High energy and power density TiO2 nanotube electrodes for 3D Li-ion microbatteries

Abstract

Highly ordered anodic TiO2 nanotube arrays with a tube length of 9 μm are shown to provide areal capacities of 0.24 mA h cm−2 (i.e. 96 mA h g−1) at a charge/discharge current density of 2.5 mA cm−2 (corresponding to a rate of 5 C) and 0.46 mA h cm−2 (i.e. 184 mA h g−1) at 0.05 mA cm−2, when used as 3D free-standing anodes in Li-ion microbatteries. The present nanotube electrodes, which could be cycled for 500 cycles with only 6% loss of capacity, exhibited significantly higher energy and power densities, as well as an excellent cycling stability compared to previously reported TiO2-based Li-ion microbattery electrodes. The influence of parameters such as ordering, geometry and crystallinity of the nanotubes on the microbattery performance was investigated. A two-step anodization process followed by annealing of the nanotubes was found to yield the best microbattery performance.
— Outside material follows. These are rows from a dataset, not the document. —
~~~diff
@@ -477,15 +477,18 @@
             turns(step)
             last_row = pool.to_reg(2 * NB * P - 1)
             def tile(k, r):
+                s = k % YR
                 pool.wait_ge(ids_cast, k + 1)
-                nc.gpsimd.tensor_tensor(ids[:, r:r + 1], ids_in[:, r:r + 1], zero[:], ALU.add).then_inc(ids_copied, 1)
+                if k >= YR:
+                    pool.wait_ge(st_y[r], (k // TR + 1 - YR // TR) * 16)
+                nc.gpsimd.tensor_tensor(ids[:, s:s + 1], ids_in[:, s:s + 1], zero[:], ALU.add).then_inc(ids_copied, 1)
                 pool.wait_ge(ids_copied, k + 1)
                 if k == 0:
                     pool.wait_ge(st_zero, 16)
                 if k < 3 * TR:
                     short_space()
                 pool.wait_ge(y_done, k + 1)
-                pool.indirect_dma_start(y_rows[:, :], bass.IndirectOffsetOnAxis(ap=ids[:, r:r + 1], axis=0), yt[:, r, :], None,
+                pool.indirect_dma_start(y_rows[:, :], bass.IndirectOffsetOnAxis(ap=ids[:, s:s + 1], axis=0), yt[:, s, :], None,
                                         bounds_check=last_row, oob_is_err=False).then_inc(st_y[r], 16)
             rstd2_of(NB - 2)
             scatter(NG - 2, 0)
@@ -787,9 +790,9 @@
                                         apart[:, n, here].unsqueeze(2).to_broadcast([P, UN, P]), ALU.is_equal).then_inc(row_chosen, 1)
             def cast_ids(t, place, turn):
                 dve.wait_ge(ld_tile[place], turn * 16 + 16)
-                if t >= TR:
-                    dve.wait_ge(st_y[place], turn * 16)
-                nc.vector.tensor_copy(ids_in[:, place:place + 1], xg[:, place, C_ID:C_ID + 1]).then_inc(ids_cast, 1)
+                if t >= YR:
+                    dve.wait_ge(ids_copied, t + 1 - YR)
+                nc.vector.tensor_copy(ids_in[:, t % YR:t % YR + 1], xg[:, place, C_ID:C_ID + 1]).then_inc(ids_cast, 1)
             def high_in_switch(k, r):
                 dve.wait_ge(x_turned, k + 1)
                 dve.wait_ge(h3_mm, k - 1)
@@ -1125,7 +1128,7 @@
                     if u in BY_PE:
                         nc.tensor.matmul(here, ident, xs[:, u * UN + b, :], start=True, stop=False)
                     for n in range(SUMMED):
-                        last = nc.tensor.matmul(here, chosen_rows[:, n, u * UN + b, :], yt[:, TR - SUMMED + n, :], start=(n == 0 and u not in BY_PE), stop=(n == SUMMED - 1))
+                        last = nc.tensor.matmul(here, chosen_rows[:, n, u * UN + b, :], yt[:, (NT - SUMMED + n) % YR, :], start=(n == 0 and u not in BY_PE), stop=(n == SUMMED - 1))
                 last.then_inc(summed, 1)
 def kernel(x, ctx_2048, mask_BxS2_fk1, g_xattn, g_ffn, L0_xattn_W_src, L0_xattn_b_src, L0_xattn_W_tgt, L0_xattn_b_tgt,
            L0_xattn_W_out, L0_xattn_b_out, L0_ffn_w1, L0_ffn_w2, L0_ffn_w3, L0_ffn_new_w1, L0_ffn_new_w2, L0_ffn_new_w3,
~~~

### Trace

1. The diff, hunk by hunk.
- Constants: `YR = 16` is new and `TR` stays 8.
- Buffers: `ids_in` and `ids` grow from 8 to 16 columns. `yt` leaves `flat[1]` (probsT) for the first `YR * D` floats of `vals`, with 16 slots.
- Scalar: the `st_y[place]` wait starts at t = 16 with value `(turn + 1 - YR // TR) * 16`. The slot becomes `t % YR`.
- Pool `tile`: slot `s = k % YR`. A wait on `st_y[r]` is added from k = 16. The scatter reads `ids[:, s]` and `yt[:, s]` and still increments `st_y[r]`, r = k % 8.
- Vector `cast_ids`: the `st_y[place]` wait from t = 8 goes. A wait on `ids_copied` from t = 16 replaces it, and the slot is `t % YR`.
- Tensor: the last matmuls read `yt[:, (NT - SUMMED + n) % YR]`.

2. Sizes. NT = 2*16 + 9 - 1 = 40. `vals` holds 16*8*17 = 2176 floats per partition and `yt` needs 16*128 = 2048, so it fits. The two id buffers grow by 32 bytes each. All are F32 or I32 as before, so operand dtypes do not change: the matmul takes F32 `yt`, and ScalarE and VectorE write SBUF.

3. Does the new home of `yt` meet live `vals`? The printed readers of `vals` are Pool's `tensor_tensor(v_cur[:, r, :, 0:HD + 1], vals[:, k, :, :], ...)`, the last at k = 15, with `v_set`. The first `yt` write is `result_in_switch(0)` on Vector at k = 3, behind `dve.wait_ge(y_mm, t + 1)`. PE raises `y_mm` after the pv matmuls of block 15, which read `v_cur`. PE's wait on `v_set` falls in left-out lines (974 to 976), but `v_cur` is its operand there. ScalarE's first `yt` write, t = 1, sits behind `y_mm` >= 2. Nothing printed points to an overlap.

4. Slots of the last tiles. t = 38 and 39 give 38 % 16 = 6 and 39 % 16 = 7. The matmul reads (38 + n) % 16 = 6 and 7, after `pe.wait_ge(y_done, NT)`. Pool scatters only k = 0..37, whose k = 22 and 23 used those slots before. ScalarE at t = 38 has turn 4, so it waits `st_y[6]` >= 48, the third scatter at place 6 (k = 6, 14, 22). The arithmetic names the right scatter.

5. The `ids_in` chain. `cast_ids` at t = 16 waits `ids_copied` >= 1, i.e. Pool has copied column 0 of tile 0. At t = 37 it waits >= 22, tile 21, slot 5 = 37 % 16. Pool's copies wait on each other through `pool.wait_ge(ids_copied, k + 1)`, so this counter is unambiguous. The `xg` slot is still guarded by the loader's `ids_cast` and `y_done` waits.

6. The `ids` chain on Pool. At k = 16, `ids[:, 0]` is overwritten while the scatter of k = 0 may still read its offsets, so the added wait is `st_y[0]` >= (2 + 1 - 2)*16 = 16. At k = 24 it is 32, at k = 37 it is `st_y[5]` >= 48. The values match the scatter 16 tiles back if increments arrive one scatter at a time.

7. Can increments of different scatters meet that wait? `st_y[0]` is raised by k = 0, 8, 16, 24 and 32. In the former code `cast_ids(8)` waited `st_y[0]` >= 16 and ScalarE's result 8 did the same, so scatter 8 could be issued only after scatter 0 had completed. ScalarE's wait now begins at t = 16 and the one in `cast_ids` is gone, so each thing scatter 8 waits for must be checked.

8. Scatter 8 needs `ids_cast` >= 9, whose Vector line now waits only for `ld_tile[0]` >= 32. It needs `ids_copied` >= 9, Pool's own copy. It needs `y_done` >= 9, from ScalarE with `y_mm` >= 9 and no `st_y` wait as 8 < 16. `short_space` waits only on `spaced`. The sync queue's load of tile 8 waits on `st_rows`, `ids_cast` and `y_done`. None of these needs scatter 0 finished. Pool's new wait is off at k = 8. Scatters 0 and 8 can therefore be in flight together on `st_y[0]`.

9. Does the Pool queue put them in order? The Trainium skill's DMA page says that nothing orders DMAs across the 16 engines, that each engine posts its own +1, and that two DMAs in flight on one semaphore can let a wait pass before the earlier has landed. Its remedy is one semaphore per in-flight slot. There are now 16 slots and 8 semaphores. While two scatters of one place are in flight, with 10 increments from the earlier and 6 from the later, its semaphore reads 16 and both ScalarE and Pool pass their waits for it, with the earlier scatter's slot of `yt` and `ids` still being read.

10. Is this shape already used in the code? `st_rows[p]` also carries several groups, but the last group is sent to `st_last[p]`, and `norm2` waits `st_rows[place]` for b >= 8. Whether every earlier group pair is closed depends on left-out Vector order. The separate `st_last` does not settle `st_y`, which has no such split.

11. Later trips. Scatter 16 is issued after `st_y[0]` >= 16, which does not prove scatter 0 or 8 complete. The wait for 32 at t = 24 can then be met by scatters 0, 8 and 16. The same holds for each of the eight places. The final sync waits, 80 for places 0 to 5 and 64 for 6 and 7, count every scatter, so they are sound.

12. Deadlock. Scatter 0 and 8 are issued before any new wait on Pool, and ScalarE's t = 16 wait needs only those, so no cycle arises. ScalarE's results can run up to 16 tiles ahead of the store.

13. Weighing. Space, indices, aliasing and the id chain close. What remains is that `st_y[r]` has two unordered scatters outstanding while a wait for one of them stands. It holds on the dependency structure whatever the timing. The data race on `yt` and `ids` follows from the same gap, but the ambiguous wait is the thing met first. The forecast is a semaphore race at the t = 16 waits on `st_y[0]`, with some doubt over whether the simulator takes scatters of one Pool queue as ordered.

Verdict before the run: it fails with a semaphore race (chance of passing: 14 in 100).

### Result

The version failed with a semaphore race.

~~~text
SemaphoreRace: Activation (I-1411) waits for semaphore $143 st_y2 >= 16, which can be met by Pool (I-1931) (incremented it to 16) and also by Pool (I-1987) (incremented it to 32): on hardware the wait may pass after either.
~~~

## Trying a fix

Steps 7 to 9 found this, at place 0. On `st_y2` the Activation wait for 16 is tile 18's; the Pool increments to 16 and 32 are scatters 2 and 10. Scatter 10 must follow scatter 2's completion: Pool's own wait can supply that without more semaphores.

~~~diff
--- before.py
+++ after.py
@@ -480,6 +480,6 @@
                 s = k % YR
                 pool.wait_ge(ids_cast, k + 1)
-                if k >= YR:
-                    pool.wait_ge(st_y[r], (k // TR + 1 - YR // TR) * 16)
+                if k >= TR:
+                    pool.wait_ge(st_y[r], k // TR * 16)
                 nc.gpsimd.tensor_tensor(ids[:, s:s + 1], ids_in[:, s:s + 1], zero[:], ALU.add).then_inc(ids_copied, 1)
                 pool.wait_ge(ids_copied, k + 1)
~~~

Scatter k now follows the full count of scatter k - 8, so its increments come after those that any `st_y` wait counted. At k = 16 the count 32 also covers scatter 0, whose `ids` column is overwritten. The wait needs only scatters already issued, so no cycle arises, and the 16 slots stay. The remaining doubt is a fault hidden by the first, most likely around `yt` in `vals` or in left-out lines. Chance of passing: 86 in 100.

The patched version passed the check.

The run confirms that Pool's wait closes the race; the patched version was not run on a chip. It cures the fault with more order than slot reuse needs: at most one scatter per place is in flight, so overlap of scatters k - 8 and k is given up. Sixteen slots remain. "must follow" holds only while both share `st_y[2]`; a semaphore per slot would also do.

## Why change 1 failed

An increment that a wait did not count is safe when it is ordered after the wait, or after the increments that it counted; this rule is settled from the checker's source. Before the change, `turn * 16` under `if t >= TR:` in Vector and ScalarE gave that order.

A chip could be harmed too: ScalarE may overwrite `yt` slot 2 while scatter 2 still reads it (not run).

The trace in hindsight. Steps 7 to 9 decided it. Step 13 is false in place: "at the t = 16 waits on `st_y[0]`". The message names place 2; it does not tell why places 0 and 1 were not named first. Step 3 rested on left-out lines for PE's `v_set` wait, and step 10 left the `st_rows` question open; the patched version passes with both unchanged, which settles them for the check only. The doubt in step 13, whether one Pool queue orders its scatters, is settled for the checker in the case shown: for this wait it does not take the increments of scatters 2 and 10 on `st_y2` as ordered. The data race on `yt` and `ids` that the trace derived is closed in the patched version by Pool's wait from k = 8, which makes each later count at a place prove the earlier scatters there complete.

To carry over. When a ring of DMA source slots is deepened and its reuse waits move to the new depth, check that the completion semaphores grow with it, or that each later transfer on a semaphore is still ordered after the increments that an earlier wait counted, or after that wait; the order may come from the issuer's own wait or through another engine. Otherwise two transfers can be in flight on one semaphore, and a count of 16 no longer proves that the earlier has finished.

It is also demonstrated that the rate capability of the electrode depends mainly on the rate of the structural rearrangements associated with the lithiation/delithiation reaction and that the areal capacity at various charge/discharge rates can be increased by increasing the tube wall thickness or the length of the nanotubes, up to 0.6 mA h cm−2 for 100 cycles.